My eyes snapped open, and I immediately knew it was all bad.

My eyes were not greeted by the familiar smoky blue hue that covered my bedroom walls. They weren’t greeted by the north facing window that always teased a little sunlight into my room. And the rest of me was not nestled in the comfort of cheap retail store cotton sheets.

Nope.

My body was cradled in a billion thread Egyptian cotton sheets. A luxury I’m sure I could afford if I wanted to eat noodles and crackers for six months.

No. My eyes snapped open to dark grey walls, sliding glass doors that led to a balcony I contemplated throwing myself from and the magnificence of expensive dark blue sheets.

And the weight of a very masculine, tattooed arm around my waist.

My naked waist.

I closed my eyes and let guilt’s assault pummel me.

How could I have been so stupid?

I wasn’t that girl. I swear, I wasn’t.

I was smart. I made good choices. I was driven and focused.

I did not do things that would lead me to wake up in Aiden Buchanan’s bed.

Except that Idid.

I did many things last night that I didn’t know my body was capable of, after doing all manner of things in my office.
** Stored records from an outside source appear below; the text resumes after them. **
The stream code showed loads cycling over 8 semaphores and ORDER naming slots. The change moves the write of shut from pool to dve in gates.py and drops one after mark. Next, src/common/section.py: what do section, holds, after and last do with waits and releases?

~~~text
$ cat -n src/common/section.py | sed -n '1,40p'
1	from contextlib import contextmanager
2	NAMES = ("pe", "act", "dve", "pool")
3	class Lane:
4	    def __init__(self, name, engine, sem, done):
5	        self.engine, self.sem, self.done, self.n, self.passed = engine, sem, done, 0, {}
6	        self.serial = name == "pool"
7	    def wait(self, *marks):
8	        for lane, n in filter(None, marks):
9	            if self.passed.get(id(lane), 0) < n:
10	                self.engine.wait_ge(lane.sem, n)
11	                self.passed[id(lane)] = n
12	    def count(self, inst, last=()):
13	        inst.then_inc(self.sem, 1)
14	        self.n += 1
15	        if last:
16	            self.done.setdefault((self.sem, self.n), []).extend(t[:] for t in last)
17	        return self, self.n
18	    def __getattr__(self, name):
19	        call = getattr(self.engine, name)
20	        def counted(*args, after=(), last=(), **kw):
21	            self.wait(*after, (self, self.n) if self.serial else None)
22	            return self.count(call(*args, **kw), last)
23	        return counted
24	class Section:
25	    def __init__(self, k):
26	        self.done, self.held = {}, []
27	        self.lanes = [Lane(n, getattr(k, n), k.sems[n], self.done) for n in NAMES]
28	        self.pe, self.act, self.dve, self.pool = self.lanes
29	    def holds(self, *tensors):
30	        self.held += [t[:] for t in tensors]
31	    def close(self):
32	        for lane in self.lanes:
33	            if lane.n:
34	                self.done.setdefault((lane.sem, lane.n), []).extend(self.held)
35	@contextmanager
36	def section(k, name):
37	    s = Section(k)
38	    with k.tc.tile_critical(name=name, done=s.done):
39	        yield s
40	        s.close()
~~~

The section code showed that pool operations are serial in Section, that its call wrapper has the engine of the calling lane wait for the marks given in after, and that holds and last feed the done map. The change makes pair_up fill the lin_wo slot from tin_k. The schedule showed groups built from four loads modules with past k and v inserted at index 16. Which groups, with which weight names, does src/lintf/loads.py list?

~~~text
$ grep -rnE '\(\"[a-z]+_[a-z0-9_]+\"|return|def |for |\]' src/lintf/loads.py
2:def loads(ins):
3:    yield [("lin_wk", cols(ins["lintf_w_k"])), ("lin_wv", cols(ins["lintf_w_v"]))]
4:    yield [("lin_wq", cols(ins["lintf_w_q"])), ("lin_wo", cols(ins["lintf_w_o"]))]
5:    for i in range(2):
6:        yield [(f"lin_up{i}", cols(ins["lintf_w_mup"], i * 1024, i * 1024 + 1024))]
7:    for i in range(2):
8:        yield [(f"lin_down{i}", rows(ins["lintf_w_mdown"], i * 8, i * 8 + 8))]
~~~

Or maybe I should rephrase that to, I let Aiden do all manner of things to me last night that I didn’t know my body was capable of.

I spent weeks running from the man, only to end up where he wanted me all along, and fresh regret was coursing through my body in waves.

And I didn’t even have the excuse of drugs or alcohol to blame this disaster on. I was one hundred percent sober when I let me take me in my office.

I was one hundred percent sober when I agreed to let him take me home.

I was one hundred percent sober when I let him rip off my clothes and awaken my body with shit that had never, ever crossed my mind to try.

Aiden Buchanan was wicked in bed.

And now, how in the hell was I going to get out of here minus the morning after awkwardness? His arm was freakin’ heavy. How in the hell was I going to escape out from under it without waking him?

This was so bad.

Like calling out the wrong name in bed bad.

Except, I hadn’t called out the wrong name last night. I had called out the right one. Over, and over, and over again.

Aiden Buchanan was, hands down, the best penis I have ever met in my life, but…

Did I mention this was bad?

It was bad enough I let him screw me at work, but I actually willingly followed him home with the sole purpose of making more bad decisions.